** Supplied data follows **

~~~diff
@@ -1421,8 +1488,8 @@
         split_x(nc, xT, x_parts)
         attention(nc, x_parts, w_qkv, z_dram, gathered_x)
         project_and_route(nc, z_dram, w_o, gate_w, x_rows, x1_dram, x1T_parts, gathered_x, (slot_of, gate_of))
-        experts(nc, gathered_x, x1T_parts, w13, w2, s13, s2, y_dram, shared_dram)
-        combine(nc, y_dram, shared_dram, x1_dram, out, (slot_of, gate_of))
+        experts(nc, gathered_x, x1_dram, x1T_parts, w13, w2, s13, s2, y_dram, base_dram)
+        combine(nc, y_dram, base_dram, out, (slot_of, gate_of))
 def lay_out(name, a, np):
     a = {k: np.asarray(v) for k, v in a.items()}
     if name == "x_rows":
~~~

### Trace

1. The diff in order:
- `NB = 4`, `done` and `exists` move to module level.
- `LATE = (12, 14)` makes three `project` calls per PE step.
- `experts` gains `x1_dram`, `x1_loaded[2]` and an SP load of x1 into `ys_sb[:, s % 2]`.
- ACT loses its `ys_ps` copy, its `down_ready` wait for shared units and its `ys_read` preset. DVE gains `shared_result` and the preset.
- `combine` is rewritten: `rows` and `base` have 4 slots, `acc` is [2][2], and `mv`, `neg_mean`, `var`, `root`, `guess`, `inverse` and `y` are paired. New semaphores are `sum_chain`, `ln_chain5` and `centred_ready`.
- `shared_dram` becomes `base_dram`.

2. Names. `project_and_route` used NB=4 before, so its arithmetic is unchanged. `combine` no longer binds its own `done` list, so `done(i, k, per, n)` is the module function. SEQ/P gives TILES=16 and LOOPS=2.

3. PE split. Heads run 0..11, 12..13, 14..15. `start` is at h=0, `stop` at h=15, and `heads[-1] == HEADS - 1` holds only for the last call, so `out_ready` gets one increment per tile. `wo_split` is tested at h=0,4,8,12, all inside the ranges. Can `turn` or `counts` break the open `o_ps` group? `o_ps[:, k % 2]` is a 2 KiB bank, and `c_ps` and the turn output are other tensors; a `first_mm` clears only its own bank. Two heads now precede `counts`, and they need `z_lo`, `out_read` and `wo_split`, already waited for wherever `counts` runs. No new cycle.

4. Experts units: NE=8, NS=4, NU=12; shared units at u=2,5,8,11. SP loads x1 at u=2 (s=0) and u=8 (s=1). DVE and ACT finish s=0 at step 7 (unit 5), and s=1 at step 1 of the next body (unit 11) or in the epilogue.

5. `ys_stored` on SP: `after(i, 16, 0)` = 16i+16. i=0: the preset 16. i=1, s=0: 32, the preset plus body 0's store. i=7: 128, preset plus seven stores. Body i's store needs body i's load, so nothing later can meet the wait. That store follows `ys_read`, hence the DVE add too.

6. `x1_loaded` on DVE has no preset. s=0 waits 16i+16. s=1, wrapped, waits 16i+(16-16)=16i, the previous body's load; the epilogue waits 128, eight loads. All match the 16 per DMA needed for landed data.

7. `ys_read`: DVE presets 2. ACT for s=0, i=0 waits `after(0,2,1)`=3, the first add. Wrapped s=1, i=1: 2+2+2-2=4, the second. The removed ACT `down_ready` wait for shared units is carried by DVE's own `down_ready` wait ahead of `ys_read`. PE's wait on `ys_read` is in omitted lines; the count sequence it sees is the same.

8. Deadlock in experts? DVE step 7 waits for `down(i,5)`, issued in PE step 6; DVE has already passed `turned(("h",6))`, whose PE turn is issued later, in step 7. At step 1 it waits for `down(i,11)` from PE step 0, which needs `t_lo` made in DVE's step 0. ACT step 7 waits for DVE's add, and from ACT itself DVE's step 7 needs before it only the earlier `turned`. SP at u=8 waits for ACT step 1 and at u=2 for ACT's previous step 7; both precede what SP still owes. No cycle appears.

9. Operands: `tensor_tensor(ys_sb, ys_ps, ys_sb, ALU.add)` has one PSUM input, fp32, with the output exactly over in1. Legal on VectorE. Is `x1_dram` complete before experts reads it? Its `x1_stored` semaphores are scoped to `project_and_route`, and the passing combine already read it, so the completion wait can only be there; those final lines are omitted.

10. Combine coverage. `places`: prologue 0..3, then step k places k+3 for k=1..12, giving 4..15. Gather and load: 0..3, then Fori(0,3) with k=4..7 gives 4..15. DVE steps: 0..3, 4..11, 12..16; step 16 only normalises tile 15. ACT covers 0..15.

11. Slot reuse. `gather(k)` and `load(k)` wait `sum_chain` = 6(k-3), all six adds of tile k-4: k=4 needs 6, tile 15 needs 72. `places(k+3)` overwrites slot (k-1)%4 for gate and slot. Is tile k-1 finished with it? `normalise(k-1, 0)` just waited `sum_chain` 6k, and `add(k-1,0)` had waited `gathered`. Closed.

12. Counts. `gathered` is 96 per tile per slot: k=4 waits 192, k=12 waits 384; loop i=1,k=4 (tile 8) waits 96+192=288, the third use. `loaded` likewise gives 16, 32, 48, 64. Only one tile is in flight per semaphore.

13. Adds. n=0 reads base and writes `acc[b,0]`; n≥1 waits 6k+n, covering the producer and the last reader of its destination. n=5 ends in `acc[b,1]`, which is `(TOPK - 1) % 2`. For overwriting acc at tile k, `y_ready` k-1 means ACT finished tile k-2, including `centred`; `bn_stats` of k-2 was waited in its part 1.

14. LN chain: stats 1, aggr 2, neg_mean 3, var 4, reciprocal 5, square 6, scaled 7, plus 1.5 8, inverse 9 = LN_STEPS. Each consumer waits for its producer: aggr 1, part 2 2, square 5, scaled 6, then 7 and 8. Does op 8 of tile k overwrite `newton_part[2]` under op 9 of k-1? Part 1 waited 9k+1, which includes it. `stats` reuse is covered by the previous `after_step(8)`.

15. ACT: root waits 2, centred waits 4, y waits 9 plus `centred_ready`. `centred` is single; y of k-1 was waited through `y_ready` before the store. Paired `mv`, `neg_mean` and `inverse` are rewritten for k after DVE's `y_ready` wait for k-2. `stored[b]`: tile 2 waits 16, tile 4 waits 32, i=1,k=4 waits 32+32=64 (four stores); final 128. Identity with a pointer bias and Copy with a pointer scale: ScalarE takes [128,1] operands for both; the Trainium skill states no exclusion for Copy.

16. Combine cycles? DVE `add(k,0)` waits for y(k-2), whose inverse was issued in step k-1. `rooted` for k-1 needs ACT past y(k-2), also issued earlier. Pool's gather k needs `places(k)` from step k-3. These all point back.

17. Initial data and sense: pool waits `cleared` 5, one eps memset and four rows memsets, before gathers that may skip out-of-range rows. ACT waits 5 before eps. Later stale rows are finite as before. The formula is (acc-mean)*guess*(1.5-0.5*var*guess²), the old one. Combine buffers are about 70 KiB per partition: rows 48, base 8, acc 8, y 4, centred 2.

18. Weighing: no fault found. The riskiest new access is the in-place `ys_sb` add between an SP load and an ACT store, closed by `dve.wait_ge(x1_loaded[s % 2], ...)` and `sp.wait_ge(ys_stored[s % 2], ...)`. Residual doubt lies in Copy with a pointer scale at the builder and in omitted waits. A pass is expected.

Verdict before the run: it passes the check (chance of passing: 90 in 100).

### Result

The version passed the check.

** End of Supplied data **

About this exercise:
Restate word for word the entries above, starting at the line with "to module level." and ending at the line with "- ACT loses", inclusive, and no others.

Solved problem:
- `NB = 4`, `done` and `exists` move to module level.
- `LATE = (12, 14)` makes three `project` calls per PE step.
- `experts` gains `x1_dram`, `x1_loaded[2]` and an SP load of x1 into `ys_sb[:, s % 2]`.
- ACT loses its `ys_ps` copy, its `down_ready` wait for shared units and its `ys_read` preset. DVE gains `shared_result` and the preset.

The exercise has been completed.